The main purpose is to protect the cliff conductor from mechanical external force (r), and the second use is to 1st
The resultant bonding force of the mold resin is significantly improved (-2) when using auxiliary fins (-2), and when peeling force is applied, the conventional structure will cause tensile force on the semiconductor chip. Due to the use of auxiliary fins, the burden of tensile force will be applied to the high melting point between the auxiliary fins and the cooling fins. , the mechanical strength and reliability of the entire device will be balanced.In addition, the higher melting point of the half-mouth filter will improve reliability during product operation and extend lifespan. In addition, the cooling effect is improved by the effect of the auxiliary fins, and the junction temperature Tj can be lowered at the same full current rating.
・:l(i, 1. When used at λ degree Tj, the DC rating can be increased, so the cost reduction effect is
, 1. Semiconductor devices with remarkable improvement effects in terms of quality and reliability are f! It has the advantage of being measured.

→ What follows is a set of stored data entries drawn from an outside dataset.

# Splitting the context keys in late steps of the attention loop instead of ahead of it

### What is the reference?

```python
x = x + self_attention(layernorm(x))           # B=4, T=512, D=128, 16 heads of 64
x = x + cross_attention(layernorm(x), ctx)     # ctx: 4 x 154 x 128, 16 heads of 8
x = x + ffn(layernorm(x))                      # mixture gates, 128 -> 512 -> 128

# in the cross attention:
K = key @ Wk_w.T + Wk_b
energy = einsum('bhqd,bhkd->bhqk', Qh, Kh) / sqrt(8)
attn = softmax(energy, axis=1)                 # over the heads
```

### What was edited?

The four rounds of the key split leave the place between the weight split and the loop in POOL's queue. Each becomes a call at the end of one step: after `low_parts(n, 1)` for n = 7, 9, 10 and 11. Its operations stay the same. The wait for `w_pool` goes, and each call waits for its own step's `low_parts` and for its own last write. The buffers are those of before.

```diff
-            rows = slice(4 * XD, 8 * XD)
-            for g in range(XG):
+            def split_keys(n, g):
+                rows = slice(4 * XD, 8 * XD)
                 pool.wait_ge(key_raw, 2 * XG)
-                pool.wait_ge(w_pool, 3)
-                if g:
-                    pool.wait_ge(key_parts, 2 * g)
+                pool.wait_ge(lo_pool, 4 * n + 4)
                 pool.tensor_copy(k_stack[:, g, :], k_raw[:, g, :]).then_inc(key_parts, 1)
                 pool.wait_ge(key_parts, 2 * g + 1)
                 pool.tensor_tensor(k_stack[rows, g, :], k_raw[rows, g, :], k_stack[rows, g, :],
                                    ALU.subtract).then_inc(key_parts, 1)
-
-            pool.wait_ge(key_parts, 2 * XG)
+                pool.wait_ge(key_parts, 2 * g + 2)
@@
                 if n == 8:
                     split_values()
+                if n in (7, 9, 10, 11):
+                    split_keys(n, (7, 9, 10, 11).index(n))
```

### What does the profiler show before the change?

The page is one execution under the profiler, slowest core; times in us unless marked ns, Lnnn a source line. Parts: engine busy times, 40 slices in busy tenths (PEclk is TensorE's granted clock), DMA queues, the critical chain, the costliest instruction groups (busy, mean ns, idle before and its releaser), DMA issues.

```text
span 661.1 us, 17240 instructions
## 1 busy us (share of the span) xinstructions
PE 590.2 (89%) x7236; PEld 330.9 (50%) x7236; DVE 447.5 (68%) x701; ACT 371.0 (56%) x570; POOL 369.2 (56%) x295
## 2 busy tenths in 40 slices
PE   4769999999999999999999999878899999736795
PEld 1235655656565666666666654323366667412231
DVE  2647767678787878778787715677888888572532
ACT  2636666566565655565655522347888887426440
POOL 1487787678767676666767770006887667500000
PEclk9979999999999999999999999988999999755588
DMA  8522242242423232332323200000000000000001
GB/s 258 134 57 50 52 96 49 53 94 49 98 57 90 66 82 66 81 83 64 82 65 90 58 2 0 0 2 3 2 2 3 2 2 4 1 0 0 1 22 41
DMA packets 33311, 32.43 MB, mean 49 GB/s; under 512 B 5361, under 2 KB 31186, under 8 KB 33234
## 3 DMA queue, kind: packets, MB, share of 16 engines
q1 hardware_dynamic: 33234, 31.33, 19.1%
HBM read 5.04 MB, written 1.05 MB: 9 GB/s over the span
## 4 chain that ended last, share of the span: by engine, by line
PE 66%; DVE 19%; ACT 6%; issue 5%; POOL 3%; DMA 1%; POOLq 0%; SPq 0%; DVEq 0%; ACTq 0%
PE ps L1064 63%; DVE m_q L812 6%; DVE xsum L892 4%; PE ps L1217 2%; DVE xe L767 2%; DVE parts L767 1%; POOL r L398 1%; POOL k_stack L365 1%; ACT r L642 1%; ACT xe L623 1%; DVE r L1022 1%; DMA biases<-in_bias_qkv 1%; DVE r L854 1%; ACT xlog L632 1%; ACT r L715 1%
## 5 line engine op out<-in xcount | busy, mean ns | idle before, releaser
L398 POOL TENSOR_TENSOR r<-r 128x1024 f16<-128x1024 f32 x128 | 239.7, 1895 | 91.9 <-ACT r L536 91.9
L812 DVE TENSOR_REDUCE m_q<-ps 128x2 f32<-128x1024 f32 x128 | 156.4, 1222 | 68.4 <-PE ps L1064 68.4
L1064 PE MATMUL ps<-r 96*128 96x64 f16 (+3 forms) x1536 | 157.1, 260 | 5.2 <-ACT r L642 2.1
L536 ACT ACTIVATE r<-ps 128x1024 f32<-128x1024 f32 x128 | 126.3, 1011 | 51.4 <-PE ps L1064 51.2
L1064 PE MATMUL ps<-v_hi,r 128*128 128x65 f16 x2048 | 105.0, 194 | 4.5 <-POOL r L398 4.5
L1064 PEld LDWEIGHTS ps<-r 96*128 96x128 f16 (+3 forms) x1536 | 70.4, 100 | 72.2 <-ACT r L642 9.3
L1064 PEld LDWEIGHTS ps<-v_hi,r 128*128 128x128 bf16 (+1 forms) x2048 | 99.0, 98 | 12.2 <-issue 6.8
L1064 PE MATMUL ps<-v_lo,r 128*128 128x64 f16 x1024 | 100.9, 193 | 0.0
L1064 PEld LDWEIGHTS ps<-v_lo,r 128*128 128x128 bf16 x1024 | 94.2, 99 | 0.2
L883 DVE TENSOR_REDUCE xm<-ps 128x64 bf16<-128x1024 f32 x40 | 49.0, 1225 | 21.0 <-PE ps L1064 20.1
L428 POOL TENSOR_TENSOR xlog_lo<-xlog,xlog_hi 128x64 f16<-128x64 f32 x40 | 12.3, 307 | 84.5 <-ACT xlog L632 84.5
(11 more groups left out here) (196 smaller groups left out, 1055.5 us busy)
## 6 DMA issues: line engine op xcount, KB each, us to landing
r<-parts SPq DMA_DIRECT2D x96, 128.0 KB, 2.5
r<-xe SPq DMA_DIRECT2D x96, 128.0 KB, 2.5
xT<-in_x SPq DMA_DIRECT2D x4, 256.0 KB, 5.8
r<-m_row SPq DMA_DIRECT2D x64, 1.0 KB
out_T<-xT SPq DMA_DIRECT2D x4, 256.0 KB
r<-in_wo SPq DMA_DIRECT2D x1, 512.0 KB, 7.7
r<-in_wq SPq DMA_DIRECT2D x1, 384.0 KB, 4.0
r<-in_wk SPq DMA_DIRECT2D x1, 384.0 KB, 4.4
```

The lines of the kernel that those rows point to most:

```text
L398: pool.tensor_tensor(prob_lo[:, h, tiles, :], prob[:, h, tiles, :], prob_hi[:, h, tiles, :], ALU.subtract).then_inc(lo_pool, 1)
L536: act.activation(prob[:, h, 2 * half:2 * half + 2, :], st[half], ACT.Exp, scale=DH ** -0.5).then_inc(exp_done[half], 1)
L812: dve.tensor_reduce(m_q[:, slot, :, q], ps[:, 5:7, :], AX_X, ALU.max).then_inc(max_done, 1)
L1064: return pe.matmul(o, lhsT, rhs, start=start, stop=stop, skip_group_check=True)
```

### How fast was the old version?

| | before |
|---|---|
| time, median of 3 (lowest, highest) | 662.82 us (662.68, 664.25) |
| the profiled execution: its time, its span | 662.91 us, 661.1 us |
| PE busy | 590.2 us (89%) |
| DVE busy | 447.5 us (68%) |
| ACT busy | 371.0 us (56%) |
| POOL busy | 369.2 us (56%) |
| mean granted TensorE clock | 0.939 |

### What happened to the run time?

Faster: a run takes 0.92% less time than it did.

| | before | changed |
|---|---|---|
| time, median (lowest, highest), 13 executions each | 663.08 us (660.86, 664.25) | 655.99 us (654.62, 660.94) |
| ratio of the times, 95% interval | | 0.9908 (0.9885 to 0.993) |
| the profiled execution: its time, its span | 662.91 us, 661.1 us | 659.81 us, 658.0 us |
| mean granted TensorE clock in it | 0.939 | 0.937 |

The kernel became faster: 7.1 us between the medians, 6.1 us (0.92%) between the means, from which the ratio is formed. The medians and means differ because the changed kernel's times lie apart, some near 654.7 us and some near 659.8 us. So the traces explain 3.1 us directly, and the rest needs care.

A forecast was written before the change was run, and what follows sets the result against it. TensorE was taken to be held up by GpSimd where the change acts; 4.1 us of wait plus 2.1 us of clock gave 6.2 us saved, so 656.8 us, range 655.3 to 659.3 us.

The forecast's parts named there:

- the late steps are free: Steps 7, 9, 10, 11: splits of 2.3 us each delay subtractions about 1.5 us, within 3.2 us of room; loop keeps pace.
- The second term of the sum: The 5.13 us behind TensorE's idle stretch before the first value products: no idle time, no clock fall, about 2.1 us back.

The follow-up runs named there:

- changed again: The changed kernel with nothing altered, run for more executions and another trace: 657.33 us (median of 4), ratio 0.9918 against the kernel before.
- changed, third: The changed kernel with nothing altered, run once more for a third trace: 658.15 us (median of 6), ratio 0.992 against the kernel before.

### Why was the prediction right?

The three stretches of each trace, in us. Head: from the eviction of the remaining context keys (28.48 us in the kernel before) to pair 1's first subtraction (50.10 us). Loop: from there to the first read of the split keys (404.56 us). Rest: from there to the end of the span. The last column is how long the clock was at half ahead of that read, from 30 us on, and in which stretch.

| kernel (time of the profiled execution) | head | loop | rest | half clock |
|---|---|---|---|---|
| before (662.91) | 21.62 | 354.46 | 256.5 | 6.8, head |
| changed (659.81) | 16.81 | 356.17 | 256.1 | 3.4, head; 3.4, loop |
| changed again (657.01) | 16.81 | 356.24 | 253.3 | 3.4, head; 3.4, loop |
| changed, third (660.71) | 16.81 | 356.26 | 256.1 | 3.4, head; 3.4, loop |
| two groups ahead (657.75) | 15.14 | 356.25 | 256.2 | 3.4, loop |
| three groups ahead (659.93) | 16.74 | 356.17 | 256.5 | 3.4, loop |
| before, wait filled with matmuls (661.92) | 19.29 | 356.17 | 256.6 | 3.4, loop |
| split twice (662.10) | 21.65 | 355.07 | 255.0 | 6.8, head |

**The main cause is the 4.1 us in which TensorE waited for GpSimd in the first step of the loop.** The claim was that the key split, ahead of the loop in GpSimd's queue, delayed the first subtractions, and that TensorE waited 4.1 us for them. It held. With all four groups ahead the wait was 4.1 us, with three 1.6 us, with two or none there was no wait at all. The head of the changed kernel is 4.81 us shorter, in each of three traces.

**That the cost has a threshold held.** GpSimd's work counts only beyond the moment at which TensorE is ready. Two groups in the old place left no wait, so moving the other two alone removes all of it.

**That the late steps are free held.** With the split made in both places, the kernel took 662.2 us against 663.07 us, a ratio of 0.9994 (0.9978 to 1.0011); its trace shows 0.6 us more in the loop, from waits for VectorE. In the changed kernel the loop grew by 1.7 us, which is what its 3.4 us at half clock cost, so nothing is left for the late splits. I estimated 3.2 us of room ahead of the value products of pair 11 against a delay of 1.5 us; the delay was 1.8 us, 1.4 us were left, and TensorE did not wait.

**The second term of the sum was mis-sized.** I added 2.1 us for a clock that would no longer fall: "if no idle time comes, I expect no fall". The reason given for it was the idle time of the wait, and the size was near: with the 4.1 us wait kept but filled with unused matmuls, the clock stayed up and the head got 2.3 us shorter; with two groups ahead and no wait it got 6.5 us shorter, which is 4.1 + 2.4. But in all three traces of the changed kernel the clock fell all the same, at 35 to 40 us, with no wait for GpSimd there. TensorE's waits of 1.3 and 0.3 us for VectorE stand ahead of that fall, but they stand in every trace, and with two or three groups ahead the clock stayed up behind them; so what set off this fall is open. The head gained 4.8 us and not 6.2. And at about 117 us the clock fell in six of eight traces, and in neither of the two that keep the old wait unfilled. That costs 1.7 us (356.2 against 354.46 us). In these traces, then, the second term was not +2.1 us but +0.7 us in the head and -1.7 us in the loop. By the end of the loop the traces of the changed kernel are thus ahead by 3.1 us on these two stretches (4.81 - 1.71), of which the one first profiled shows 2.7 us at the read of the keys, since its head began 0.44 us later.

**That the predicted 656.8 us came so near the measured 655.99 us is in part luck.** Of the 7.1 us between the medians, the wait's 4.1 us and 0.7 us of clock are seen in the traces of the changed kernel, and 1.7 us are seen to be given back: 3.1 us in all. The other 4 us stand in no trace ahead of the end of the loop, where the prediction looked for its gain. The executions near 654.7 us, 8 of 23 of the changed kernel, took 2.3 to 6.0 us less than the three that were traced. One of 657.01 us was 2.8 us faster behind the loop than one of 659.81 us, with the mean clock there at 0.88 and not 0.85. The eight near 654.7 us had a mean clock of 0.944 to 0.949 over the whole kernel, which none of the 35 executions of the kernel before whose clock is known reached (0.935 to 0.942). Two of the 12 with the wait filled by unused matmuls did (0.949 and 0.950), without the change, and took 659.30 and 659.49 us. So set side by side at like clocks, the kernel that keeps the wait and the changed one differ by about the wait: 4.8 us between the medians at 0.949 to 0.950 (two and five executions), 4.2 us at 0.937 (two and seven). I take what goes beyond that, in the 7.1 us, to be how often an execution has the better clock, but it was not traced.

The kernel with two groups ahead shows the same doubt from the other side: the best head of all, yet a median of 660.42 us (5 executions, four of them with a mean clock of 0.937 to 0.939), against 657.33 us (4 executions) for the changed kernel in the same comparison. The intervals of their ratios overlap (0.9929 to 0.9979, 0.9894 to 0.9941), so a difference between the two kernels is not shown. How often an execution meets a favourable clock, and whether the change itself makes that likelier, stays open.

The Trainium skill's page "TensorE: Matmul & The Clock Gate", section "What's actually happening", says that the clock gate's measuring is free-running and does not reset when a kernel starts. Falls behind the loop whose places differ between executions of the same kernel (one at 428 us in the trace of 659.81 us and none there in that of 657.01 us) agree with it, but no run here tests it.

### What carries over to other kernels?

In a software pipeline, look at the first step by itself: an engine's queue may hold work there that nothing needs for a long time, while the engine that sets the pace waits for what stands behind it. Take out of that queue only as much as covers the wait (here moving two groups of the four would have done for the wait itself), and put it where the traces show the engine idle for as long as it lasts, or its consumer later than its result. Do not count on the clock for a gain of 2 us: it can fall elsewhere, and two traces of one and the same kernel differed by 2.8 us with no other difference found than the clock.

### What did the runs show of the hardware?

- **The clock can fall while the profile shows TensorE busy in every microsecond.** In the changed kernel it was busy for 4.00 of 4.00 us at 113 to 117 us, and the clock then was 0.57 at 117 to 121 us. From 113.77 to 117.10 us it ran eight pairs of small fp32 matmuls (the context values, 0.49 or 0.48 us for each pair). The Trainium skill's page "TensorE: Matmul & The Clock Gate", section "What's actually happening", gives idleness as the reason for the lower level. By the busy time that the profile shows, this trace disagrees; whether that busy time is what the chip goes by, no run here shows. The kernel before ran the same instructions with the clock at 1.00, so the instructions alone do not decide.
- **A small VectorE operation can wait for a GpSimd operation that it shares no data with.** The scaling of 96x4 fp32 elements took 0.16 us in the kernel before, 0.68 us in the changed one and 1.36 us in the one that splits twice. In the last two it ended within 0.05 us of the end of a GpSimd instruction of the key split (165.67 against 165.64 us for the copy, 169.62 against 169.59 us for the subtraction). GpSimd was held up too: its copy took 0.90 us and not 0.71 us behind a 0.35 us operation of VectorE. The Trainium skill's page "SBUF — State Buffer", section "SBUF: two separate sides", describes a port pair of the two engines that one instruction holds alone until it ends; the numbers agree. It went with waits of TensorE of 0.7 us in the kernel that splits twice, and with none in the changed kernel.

[Brief explanation of the drawing]

Figure 1 is a parent diagram of a conventional molded three-phase diode bridge, and Figure 2 is a diagram of a conventional molded diode bridge.
3 and 4 are partial cross-sectional views of a conductor device d obtained by an embodiment of the present invention, and FIG.
Fig. 6 is a perspective view of the t-constant auxiliary fin used in Figs. It is a front view showing the installation state. In the figure, 1 is an external lead, 2 is a gobogishi resin, and 6 (':l
Auxiliary fins, γ are diode chips, and 8a to 8c are high I unique solder fillers. iJ t,, i, the same in the figure.
The archery is the same, or the rc shows a considerable part of the 1° agent! lIf Shin - (1 other person) 1st
Figure 2? Figure 3 Figure 4 Hand qzo: Amendment (spontaneous) 1. Incident display: IQ
1 No. 2, Title of the invention (4, Method for manufacturing a semiconductor device 3, Amendment -4, Representative Katayama 1-Yabe 4, Agent 53 Detailed description of the invention of the subject matter of the amendment -1) and Column 6 of brief explanation of drawings, contents of supplement iJE (1) In the second page, line 2 of the specification, [J for automobile is corrected to 1゛for automobile.'' (2) Similarly, page 5, 13.15 "Epoxy resin 2" in the row
is supplemented with "mold resin 2". (3) Similarly, ``Epoxy resin 2'' on page 8, line 3 is supplemented with ``Mall I Resin 2''(11'). Below 1-

Claims (1)

[Claims] An auxiliary fin is fixed to the cooling fin through a high melting point solder solder, and a semiconductor chip is fixed to the auxiliary fin through a high melting point solder or directly to the cooling fin. A step of fixing the external leads to the semiconductor chip by thermocompression bonding via a filter, and then fixing the external leads to the semiconductor chip by thermocompression bonding via a high melting point solder solder, and then simultaneously fusing and fixing each of the high melting point solder fillers. 19. A method of manufacturing a semiconductor device, comprising the steps of: (19) sealing the external leads and auxiliary fins with a resin in a state in which a portion is exposed.